Hollywood Studio System is "Inherently Racist"
Indian Briton as Iraqi soldier
...so says Naveen Andrews who plays "Sayid" on ABC's "Lost" in an interview by the Advertiser's Michael Tsai. Specifically, when Tsai asks Andrews to comment on the kudos "Lost" is getting for its multiethnicity, he says, "We do live in a world that is populated by people who are other than white. We are using the medium of television to make that clear to the Hollywood studio system, which is inherently racist and always has been. There is a different kind of reality to be portrayed — and it's the real one."
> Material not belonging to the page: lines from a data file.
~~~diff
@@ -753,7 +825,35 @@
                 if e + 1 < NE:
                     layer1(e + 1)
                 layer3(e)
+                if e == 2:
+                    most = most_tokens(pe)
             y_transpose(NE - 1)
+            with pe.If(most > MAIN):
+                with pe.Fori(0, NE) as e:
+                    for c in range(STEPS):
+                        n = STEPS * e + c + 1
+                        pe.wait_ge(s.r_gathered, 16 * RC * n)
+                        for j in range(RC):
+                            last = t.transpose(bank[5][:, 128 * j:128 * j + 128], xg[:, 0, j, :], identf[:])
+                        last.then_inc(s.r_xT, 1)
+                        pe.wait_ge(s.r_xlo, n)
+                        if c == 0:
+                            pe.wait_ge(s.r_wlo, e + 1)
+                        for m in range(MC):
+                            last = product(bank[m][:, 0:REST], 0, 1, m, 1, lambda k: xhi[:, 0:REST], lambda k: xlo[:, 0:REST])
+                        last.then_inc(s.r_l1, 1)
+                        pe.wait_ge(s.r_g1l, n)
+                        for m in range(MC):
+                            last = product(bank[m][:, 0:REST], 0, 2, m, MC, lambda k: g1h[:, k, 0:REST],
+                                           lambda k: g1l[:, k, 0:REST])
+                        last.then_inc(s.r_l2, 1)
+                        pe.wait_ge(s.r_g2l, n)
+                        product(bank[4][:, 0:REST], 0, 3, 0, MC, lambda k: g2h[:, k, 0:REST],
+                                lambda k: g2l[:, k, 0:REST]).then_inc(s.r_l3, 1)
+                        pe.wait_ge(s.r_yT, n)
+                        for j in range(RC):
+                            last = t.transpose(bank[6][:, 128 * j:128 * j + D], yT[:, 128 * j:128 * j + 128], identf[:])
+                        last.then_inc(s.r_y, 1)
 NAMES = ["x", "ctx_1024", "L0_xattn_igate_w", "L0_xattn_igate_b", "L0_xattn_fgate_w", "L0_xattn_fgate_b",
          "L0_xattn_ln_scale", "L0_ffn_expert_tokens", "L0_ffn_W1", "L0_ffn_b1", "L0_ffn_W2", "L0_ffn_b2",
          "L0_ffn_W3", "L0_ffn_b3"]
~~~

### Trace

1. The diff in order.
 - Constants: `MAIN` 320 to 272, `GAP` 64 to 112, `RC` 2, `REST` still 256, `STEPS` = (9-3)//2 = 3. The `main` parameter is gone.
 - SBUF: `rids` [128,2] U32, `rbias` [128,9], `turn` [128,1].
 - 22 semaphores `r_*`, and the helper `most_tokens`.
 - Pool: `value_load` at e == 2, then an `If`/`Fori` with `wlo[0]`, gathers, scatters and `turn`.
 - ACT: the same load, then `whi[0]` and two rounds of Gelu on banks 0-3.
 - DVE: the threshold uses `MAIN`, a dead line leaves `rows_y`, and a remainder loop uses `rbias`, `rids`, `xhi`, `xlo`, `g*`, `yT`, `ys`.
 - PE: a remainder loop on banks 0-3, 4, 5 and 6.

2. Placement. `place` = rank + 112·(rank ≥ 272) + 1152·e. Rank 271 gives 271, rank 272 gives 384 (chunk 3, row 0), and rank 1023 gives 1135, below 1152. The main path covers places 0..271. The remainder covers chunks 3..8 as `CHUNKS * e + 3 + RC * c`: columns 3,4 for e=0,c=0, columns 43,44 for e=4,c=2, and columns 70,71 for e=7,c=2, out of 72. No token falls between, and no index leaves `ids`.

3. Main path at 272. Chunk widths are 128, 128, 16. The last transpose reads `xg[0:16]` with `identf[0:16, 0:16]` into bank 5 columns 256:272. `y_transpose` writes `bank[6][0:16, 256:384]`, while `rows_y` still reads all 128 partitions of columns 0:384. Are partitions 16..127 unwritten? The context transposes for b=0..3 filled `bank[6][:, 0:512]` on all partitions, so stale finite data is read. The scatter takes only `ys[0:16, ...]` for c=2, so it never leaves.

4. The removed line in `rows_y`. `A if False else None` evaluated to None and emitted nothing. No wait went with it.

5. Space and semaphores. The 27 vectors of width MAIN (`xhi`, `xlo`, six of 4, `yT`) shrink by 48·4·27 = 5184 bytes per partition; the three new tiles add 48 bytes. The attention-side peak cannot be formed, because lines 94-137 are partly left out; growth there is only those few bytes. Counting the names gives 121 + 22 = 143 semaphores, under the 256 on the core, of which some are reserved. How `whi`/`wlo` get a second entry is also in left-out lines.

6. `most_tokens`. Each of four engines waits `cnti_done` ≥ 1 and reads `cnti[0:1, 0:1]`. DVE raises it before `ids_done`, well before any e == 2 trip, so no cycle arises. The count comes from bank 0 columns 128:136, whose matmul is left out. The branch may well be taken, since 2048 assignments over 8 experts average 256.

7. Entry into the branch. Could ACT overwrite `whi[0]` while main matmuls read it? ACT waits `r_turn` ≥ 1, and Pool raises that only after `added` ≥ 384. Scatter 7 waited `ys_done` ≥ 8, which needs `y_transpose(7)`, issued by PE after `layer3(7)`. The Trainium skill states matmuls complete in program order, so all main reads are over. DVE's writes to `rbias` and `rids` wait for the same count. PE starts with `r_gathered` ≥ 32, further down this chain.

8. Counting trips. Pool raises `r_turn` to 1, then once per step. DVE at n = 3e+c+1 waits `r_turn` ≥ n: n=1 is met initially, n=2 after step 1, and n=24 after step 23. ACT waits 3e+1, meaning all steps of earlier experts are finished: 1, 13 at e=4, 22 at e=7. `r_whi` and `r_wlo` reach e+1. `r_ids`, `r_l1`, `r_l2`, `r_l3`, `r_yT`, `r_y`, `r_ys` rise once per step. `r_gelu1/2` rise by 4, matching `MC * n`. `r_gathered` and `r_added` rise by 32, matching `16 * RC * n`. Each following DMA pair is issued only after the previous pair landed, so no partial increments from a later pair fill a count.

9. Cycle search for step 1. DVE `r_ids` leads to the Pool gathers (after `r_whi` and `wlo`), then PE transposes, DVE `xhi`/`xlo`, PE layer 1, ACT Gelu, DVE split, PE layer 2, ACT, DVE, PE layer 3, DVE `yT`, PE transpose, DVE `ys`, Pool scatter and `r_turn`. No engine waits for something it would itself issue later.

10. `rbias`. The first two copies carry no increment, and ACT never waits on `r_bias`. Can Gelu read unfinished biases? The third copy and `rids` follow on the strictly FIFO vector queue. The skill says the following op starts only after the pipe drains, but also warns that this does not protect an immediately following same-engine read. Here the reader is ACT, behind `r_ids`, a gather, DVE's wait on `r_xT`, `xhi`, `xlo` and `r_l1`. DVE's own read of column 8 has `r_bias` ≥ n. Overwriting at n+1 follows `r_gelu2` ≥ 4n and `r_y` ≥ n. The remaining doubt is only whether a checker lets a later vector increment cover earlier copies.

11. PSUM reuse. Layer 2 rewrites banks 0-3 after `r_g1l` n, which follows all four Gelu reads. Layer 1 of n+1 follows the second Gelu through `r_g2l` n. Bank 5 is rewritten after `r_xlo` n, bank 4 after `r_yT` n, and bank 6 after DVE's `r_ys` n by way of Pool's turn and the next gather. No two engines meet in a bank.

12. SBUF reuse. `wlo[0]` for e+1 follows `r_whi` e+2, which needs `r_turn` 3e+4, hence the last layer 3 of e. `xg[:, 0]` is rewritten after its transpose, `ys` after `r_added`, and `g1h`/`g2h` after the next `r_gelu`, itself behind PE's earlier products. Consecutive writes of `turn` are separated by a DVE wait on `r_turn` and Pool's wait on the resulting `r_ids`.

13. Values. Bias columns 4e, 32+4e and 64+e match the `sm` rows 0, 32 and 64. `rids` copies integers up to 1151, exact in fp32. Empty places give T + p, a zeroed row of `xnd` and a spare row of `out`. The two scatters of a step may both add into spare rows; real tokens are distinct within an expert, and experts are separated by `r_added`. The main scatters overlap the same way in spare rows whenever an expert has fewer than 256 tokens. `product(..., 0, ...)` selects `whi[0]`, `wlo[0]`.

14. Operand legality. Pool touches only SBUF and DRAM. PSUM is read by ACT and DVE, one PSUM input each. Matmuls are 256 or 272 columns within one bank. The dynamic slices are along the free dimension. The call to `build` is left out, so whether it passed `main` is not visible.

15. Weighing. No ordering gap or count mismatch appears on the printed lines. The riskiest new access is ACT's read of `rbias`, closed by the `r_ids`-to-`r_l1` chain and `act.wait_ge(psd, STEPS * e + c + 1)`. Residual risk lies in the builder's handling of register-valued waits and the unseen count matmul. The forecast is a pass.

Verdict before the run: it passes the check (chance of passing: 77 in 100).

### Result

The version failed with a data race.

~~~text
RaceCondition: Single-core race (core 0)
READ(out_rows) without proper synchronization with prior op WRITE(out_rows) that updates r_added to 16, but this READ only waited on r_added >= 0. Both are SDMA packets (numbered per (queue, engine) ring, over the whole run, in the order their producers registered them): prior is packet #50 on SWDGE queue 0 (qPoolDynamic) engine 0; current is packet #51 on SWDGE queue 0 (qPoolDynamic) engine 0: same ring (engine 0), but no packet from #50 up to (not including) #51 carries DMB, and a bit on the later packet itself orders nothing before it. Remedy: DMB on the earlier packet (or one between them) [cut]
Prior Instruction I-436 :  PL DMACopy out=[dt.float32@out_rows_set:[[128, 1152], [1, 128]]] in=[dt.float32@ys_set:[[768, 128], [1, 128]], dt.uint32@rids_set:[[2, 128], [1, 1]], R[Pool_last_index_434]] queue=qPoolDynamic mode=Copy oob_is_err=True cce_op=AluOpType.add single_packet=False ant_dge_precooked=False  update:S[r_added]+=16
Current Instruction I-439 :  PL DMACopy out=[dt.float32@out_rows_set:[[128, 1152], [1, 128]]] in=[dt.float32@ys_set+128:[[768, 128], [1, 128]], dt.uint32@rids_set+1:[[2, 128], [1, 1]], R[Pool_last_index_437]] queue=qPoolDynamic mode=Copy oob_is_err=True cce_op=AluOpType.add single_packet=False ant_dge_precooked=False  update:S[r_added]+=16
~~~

Regarding "Sayid," Andrews, who is of Indian descent and was born and bred in London, said he and the show were "pretty nervous in the sense that we all felt we owed a real obligation, not just to Iraqis but the entire Arab world about how this character would be played. One of the biggest kicks was getting a letter from the Arab League saying how pleased they were about this. It was the first time they had seen an Arab character like that on TV. He's romantic, and not just to other Arab women but to white women as well, which is a big no-no in Hollywood. It's all right for a white geezer to be with a black woman or a Chinese woman, but never the other way around. And we do that on this show. That's what we need to see more of."
But actors like Andrews and "Lost" co-stars Daniel Dae Kim, Yunjin Kim, Jorge Garcia, Harold Perrineau, Jr., Michelle Rodriguez, Adewale Akinnuoye-Agbaje, Malcolm David Kelley, and L. Scott Caldwell, are still swimming upstream in an "inherently racist" Hollywood. Sister hit show "Desperate Housewives," for example, is, according to the grapevine (thanks angry asian man), going to introduce a new Asian character early next year, a "young Chinese maid of one of our housewives. I'm hearing her name is Chin-Chi, she speaks a little English, and she'll stick around for quite some time." Bloody excellent. Well, who knows, maybe she'll turn out to be Communist spy, an oversexed dominatrix, a kung-fu assassin, an undercover PhD student working on her dissertation about dysfunction in American suburbia, or some other interesting, multidimensional character like that. Oh wait...what?...never mind...those are...duh...stereotypes too.